A retomada do julgamento pelo Supremo Tribunal Federal sobre a autodeclaração de hipossuficiência econômica traz um alerta para quem gere grandes volumes de contencioso. O tema transcende a técnica jurídica e impacta diretamente indicadores cruciais: volume, provisões, acordos e previsibilidade orçamentária.
No voto da ADC 80, o ministro Edson Fachin defende que a autodeclaração permaneça como forma válida para comprovar insuficiência econômica, preservando a presunção de veracidade prevista no CPC e aplicada pelo TST.

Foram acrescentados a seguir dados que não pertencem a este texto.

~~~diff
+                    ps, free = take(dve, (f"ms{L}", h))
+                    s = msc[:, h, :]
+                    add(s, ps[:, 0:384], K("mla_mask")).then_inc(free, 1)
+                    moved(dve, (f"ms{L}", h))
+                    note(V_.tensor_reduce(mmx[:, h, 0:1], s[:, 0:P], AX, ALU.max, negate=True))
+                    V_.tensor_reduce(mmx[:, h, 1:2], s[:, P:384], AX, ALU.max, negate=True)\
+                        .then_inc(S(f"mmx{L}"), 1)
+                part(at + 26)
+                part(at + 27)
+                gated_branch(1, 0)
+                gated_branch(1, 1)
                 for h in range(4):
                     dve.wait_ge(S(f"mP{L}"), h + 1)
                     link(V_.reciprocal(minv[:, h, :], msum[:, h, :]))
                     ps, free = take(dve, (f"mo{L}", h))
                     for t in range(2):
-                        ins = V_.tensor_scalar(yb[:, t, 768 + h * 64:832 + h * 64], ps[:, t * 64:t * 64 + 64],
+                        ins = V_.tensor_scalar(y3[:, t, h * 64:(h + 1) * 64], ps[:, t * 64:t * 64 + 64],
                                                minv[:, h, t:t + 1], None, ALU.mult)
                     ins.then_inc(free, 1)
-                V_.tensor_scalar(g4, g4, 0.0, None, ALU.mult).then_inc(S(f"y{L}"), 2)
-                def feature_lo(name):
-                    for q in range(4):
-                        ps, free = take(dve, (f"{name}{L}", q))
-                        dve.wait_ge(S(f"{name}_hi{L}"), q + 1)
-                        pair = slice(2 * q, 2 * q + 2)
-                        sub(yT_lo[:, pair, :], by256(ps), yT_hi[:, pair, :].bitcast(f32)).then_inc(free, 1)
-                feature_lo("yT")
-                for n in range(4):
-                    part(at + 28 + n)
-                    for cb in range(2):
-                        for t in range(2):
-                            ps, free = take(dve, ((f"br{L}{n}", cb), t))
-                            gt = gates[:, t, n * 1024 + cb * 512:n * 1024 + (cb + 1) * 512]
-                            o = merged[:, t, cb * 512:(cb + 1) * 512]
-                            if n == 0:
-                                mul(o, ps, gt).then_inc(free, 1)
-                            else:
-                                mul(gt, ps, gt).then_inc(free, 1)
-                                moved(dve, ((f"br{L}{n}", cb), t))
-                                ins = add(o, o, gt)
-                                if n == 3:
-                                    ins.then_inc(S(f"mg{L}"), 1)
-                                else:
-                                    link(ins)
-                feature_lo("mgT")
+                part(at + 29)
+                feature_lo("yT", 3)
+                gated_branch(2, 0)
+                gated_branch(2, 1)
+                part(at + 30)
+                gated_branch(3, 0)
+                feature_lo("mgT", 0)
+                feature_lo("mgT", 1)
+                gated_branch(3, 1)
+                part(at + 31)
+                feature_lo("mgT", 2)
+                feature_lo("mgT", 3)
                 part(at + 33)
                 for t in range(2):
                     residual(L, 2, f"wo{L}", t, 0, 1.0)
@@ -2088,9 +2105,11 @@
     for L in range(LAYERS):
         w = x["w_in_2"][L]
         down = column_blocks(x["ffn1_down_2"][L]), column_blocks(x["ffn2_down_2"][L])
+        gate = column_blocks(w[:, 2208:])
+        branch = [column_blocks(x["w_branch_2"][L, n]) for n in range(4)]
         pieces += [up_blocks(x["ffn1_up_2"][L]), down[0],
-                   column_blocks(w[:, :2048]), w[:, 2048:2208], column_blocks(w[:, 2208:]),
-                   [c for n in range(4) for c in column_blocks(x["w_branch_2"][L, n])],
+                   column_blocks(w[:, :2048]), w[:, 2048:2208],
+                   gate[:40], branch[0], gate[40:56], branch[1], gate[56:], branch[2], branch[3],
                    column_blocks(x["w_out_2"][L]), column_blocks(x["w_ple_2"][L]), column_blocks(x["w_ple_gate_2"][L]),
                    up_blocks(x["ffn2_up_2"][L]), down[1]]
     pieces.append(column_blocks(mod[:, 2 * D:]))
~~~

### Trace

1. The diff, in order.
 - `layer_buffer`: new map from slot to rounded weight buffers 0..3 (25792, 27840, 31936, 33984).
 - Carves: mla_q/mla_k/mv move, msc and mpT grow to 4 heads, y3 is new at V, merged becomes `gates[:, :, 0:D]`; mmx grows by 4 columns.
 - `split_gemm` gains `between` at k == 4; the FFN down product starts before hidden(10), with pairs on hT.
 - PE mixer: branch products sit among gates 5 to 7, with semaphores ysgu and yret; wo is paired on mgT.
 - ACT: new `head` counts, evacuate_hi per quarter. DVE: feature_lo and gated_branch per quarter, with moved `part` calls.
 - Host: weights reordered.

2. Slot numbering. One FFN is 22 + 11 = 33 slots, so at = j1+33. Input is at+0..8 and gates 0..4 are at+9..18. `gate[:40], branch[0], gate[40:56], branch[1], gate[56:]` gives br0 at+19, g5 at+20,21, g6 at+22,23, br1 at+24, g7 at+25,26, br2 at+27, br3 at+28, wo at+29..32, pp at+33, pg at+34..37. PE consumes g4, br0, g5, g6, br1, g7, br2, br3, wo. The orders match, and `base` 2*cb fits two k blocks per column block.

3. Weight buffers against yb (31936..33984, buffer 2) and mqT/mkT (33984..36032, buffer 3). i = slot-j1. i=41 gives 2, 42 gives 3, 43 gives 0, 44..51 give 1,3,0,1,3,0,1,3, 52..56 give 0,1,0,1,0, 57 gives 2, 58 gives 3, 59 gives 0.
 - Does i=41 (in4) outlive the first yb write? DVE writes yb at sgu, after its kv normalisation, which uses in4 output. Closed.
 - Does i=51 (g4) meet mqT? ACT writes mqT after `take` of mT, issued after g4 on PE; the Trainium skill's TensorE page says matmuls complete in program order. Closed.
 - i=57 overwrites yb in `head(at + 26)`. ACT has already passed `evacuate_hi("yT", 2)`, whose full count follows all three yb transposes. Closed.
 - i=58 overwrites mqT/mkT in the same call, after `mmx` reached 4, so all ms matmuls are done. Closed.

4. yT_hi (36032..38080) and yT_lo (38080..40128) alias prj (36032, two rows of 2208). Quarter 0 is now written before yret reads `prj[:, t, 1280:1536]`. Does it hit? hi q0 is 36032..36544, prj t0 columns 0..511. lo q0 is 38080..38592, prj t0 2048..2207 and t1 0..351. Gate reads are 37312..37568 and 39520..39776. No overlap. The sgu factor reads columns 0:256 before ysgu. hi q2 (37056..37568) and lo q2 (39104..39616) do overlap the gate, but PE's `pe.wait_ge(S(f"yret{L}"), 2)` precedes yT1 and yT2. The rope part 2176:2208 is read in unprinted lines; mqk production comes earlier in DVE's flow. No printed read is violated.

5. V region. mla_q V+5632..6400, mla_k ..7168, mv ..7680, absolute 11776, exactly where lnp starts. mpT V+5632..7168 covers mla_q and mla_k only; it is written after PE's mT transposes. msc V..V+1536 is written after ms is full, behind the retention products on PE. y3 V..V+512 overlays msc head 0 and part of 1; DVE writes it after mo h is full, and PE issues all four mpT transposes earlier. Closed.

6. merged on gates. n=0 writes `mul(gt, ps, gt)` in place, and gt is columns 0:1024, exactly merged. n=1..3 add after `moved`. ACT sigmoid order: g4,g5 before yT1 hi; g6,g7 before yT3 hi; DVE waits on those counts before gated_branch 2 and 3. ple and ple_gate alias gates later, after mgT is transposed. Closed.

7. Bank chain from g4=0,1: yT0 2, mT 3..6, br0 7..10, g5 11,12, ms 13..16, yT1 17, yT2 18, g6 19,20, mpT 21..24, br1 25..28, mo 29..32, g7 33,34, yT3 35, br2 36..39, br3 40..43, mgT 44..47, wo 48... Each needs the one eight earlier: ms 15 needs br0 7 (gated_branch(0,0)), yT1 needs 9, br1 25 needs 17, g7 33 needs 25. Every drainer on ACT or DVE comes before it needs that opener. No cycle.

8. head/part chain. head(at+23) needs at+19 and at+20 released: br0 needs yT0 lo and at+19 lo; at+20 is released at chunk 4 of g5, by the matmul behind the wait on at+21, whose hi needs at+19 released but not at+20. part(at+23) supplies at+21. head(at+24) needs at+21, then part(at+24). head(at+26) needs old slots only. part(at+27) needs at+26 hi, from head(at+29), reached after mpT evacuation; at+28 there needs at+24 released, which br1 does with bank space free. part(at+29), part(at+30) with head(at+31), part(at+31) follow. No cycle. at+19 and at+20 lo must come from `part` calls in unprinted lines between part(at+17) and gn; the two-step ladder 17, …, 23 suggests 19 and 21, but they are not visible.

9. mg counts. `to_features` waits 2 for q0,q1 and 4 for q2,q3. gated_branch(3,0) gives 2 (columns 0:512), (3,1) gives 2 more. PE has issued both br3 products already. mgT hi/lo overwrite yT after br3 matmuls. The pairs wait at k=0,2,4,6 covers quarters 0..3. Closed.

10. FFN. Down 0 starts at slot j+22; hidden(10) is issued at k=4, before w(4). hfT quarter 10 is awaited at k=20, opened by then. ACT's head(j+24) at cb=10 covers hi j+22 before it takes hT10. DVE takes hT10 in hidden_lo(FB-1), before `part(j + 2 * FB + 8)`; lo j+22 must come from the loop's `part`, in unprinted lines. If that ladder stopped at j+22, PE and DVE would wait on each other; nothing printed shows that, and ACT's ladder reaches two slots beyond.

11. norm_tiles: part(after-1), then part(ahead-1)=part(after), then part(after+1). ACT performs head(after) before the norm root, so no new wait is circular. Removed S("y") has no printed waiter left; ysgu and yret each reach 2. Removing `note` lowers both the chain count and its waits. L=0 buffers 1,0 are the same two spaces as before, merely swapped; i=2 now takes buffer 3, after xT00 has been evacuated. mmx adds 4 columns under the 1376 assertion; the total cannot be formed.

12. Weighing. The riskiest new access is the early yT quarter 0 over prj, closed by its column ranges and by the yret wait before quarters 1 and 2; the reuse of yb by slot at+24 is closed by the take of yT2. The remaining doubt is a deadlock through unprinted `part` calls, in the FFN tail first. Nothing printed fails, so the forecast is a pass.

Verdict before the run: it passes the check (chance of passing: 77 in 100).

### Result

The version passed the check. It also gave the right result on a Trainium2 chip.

O ministro Gilmar Mendes, por sua vez, propôs estender a discussão a todos os ramos do Judiciário, sugerindo um critério objetivo: presunção de gratuidade para quem recebe até R$ 5 mil e exigência de comprovação para rendas superiores. Contudo, com o pedido de vista do ministro Cristiano Zanin, o desfecho permanece indefinido.
A consequência imediata, se prevalecer a posição de Fachin, é a manutenção do cenário atual, com alta probabilidade de concessão de gratuidade em grande parte das ações trabalhistas.
Já se avançar a proposta de Gilmar, parte dos reclamantes continuará presumidamente isenta, mas um contingente relevante passará a ter de comprovar insuficiência.
Para operações de escala, isso significa um ambiente em que o ingresso de processos tende a permanecer elevado e com custos concentrados na empresa.
A ausência de exigência de comprovação documental mais rígida reduz o espaço para recuperação de despesas e sucumbência, o que reforça a necessidade de eficiência no fluxo processual.
Esse contexto também influencia a estratégia de acordos. Se o reclamante permanece protegido de custas, o risco percebido por ele diminui. O resultado é uma mudança na lógica de negociação.
O impacto chega igualmente ao provisionamento. Se prevalecer a visão de Fachin, a continuidade da autodeclaração como meio suficiente de comprovação preserva um ambiente de risco elevado, especialmente em setores com rotatividade alta. Isso exige atenção aos modelos de cálculo, revisões mais frequentes e adoção de parâmetros que reflitam a realidade de ingresso e desfechos de cada região.
Já na hipótese de adoção do critério de renda proposto por Gilmar, os modelos de provisão precisarão ser recalibrados por faixa de renda e região, com efeitos progressivos e não imediatos, dada a aplicação prospectiva sugerida.
Há ainda um efeito relevante sobre a cultura de dados. Com o quadro jurídico apontado pelo relator, a diferença passa a estar no acompanhamento preciso das fases processuais, na capacidade de alimentar sistemas internos, na visão clara do que está sendo baixado e na leitura dos padrões que surgem do próprio volume.
Quando o que ocorre dentro de cada processo importa menos do que o comportamento agregado da carteira, dados se tornam um elemento central de governança.
Em ambientes de múltiplas unidades e margens operacionais apertadas, compreender o efeito dessa orientação é parte essencial da gestão.